- Published on
Deploying a static site to Github Pages using Travis and Cloudflare
- Authors
- Name
- James Brady
- @james_elicit
Update June 2020: I am no longer using this infrastructure for my site. See Deploying a Gatsby site to GitHub Pages using Actions and Cloudflare.
A quick and easy way to use these 3rd party services to deliver your site:
- Cloudflare speeds up your site and gives you HTTPS for free.
- Github Pages is basically zero-configuration, free hosting.

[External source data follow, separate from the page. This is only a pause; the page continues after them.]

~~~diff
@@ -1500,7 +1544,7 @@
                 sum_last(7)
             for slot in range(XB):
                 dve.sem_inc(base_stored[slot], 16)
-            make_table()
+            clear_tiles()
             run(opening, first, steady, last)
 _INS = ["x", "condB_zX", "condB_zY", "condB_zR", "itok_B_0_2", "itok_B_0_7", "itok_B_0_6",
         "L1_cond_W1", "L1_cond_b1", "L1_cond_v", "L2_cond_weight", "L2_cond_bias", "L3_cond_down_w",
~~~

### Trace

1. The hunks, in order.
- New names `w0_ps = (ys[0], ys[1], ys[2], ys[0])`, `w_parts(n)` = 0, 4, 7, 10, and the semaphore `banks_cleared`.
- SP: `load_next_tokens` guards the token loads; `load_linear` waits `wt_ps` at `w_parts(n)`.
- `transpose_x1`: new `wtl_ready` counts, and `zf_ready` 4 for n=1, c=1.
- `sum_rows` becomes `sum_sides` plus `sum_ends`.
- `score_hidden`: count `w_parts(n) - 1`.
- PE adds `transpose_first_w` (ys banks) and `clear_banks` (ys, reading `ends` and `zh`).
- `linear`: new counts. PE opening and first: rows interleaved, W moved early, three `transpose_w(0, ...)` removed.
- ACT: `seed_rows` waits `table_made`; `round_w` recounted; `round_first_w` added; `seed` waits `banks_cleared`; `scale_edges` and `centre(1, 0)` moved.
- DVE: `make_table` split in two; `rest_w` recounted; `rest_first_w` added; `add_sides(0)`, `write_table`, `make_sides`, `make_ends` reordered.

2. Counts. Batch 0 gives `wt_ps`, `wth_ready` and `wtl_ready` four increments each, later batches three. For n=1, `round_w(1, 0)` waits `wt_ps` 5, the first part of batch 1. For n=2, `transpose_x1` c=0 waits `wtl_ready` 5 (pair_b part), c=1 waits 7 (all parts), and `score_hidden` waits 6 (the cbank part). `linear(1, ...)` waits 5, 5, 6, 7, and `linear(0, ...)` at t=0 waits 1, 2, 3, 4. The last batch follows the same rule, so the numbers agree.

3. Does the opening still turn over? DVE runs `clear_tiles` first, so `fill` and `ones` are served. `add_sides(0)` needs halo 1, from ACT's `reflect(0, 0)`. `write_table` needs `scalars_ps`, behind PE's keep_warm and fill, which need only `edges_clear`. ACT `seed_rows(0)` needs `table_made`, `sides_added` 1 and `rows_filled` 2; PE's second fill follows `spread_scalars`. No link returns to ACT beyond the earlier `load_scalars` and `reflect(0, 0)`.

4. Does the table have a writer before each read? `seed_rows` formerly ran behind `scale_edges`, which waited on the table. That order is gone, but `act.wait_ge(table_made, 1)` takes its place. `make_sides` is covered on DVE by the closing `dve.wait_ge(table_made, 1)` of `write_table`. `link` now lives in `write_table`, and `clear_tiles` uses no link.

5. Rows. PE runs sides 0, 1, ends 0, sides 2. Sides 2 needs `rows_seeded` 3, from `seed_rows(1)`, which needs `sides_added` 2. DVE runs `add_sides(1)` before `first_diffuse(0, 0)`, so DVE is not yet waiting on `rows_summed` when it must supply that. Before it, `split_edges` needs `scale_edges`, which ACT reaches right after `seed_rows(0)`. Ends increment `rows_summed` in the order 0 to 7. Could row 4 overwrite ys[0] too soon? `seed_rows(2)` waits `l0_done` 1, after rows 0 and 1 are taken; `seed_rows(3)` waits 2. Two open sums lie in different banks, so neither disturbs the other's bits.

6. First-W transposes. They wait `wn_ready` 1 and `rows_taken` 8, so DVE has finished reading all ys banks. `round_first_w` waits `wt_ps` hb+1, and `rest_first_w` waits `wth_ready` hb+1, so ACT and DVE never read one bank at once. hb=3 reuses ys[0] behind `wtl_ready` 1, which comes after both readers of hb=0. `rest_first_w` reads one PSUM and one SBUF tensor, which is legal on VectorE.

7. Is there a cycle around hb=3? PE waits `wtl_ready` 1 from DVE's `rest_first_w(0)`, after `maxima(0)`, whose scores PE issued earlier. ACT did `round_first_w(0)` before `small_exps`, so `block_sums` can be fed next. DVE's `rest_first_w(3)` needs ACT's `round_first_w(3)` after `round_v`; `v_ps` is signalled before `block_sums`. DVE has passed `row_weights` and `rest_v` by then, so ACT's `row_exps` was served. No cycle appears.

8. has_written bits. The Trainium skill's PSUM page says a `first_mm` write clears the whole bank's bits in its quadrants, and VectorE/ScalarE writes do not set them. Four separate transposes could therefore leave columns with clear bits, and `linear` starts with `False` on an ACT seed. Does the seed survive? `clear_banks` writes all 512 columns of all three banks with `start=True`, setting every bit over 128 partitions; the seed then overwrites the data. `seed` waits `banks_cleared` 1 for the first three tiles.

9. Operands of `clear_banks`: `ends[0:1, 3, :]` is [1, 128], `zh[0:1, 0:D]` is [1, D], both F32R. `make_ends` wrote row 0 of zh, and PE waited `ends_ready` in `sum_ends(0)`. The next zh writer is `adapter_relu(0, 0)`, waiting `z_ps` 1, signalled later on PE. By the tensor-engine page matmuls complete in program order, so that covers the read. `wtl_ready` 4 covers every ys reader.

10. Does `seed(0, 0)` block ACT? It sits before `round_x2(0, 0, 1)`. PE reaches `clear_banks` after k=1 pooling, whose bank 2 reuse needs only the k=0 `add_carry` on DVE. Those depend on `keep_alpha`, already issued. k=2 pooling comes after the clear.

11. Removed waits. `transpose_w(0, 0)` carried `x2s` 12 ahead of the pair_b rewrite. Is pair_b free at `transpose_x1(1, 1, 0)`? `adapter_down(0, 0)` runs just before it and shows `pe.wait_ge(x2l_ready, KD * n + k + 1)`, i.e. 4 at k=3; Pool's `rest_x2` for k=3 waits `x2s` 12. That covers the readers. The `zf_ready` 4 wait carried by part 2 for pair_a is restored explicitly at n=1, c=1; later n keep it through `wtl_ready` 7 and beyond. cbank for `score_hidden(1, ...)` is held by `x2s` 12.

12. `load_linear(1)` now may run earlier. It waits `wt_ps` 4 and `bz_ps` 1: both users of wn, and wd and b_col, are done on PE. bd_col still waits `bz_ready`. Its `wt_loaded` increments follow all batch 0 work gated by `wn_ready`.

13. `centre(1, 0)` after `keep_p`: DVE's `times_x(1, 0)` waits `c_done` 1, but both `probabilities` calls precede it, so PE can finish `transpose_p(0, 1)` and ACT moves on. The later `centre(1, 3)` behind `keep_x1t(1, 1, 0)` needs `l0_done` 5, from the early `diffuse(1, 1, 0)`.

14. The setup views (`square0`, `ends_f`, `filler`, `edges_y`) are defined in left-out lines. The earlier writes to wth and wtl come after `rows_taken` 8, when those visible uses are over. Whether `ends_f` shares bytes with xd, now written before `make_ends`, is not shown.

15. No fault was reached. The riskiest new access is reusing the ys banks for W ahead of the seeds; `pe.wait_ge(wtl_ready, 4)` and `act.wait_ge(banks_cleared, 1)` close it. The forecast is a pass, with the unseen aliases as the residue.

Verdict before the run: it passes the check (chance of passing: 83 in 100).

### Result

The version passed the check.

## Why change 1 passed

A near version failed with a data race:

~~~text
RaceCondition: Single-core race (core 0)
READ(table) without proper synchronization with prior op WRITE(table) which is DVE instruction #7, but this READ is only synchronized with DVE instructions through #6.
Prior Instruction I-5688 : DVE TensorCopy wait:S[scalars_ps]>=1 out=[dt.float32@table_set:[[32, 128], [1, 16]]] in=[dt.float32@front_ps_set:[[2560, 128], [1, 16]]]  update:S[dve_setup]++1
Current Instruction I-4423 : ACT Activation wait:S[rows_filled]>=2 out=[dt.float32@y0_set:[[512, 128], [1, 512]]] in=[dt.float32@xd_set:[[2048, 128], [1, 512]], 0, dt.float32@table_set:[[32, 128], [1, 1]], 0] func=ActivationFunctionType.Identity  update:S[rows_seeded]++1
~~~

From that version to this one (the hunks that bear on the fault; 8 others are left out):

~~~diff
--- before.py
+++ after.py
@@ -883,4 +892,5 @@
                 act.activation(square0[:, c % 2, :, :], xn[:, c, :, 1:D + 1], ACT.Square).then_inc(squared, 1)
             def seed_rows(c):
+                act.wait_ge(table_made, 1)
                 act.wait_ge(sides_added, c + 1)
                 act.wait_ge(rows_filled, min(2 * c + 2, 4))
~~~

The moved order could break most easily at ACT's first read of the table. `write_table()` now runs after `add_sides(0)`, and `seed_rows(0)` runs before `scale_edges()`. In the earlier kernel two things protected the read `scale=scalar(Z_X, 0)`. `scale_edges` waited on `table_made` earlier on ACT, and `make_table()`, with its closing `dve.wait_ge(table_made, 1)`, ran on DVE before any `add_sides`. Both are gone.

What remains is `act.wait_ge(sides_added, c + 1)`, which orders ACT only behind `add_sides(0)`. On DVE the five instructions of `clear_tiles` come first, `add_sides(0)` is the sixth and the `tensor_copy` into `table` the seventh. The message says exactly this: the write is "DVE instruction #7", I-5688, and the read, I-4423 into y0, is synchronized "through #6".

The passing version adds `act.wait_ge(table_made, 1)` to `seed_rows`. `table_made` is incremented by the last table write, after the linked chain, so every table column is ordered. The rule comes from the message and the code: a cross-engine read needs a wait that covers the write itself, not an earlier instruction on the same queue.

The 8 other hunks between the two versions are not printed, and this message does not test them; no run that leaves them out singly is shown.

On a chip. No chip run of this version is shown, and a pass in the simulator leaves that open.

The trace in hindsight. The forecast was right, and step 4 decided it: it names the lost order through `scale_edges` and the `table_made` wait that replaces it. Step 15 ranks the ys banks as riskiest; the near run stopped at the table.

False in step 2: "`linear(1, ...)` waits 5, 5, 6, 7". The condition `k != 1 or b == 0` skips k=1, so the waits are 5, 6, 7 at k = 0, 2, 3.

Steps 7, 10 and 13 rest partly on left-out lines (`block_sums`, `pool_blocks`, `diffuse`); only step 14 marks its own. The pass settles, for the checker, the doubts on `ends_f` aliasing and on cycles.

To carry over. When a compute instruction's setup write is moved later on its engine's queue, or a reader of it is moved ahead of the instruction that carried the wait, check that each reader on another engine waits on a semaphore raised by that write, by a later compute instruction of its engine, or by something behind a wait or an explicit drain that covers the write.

- Travis CI glues the pieces together. And it's free.
The setup for this site
- the source for this static site is on the
source
branch of the repo - when I push to that branch, Travis CI builds the static site, then pushes that built site to the
master
branch of the repo - Github pages is configured to serve the
master
branch as static files at http://goodgravy.github.io/ - Cloudflare acts as a CDN in front of Github pages, serving as https://jmsbrdy.com/
Travis CI configuration
Full file here, relevant excerpt here:
deploy:
local_dir: public
provider: pages
skip_cleanup: true
target_branch: master
fqdn: 'jmsbrdy.com'
github_token: $GITHUB_TOKEN # Set in travis-ci.org dashboard
on:
branch: source
after_deploy:
- |
curl -X DELETE "https://api.cloudflare.com/client/v4/zones/${CF_ZONE_ID}/purge_cache" \
-H "X-Auth-Email: ${CF_EMAIL}" \
-H "X-Auth-Key: ${CF_API_KEY}" \
-H "Content-Type: application/json" \
--data '{"purge_everything":true}'
Cloudflare configuration
Following this guide should get you basically there.
The after_deploy
step purges the entire Cloudflare cache for your site, so feel free to be very aggressive with the caching settings.